Studio album by Ahmed Bukhatir
- Released: 2007
- Genre: Nasheed
- Length: 54:28
- Label: SUNDUS

Ahmed Bukhatir chronology
| Da'ani (2005) | Hasanat (2007) | Moments with Allah (2010) |

= Hasanat =

Hasanat is the sixth album released by Ahmed Bukhatir in 2007. It consists of ten nasheeds of which four are in English.
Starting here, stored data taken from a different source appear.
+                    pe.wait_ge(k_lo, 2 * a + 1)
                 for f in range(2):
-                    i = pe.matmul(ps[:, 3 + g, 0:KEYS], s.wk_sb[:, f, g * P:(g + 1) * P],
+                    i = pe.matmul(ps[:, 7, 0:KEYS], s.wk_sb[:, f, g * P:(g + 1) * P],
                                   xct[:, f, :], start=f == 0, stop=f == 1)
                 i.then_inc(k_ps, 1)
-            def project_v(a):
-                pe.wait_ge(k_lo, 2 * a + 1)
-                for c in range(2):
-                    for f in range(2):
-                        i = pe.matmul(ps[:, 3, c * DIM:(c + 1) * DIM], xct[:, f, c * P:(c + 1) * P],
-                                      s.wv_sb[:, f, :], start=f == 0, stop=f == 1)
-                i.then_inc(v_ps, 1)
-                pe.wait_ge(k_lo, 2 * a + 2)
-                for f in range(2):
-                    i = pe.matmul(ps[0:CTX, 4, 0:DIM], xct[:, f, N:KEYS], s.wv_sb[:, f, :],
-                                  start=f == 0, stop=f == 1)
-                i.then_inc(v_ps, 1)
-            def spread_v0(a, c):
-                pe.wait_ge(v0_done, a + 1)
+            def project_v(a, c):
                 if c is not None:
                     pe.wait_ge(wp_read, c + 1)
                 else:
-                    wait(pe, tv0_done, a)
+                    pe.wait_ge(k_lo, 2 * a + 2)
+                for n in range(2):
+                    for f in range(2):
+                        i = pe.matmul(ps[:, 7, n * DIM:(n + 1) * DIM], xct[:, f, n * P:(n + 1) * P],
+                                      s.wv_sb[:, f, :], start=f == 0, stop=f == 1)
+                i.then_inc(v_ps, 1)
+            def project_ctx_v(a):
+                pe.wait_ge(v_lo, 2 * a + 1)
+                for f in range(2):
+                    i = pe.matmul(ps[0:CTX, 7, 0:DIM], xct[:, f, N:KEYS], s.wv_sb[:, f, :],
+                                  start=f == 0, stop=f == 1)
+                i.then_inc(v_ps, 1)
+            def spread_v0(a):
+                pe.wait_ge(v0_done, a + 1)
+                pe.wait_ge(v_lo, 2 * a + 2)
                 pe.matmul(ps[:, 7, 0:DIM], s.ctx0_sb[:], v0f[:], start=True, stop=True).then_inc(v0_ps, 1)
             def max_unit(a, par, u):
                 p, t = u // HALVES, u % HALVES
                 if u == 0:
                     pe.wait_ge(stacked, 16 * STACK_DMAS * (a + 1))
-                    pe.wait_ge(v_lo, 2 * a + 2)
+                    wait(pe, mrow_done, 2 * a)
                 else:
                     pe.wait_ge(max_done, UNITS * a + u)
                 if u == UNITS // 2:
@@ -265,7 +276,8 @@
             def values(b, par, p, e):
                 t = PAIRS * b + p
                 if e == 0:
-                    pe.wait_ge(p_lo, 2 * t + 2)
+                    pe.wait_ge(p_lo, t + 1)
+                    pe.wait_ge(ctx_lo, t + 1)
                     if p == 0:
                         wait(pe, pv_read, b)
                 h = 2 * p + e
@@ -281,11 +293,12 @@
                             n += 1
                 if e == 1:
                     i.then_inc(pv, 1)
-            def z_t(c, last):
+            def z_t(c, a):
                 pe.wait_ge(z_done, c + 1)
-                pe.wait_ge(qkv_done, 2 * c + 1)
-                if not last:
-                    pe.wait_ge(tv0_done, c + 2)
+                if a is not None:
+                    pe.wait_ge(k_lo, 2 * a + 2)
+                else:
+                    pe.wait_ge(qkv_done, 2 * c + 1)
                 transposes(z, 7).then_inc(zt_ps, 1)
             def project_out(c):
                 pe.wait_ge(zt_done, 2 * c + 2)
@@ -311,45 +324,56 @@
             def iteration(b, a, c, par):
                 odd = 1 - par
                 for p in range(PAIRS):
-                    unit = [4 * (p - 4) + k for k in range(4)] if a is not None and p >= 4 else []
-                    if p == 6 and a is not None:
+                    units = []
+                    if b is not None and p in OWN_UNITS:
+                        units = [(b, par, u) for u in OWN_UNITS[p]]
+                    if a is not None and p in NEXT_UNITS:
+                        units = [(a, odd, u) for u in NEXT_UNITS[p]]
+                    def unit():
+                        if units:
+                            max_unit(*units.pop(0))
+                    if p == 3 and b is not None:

Two video clips were released after this album: Ya'Bonayya (O My Son) and Atfalana (Our Children).

== Track listing ==

| # | Title | Length |
|---|---|---|
| 01. | Ya'Bonayya (O My Son) | 6:07 |
| 02. | Sunna' Al Hayat (Establishers of Life) | 5:36 |
| 03. | Don't Let Me Go | 5:31 |
| 04. | Ayuhal Hadi (Oh the Guider) | 4:41 |
| 05. | This is my Hijab | 5:14 |
| 06. | Khair Al Khalq (Best of Creation) | 6:59 |
| 07. | Allah Almighty | 4:59 |
| 08. | Hasanat (Good Deeds) | 5:17 |
| 09. | Atfalana (Our Children) | 5:09 |
| 10. | I Still Ask | 6:15 |

== Video clips ==
The video clip for Atfalana was released in 2008. It was shot in Salalah, Oman, during October 2008. The nasheed promotes brotherhood and unity with its cheerful words and Ahmed portrays a person who guides a group of children, encouraging them to be united. He follows them to prayers and guides the children against stealing and fighting. The video clip was directed by Ahmed Abdel Baset, who has worked with Ahmed Bukhatir three times in his career.

The video clip for Ya'Bonayya was released in 2007. Its director was Mohammed Al Ajami. The video clip portrayed Ahmed as a son who is happily living with his father but then decides to leave. After he leaves, they are both saddened by this separation.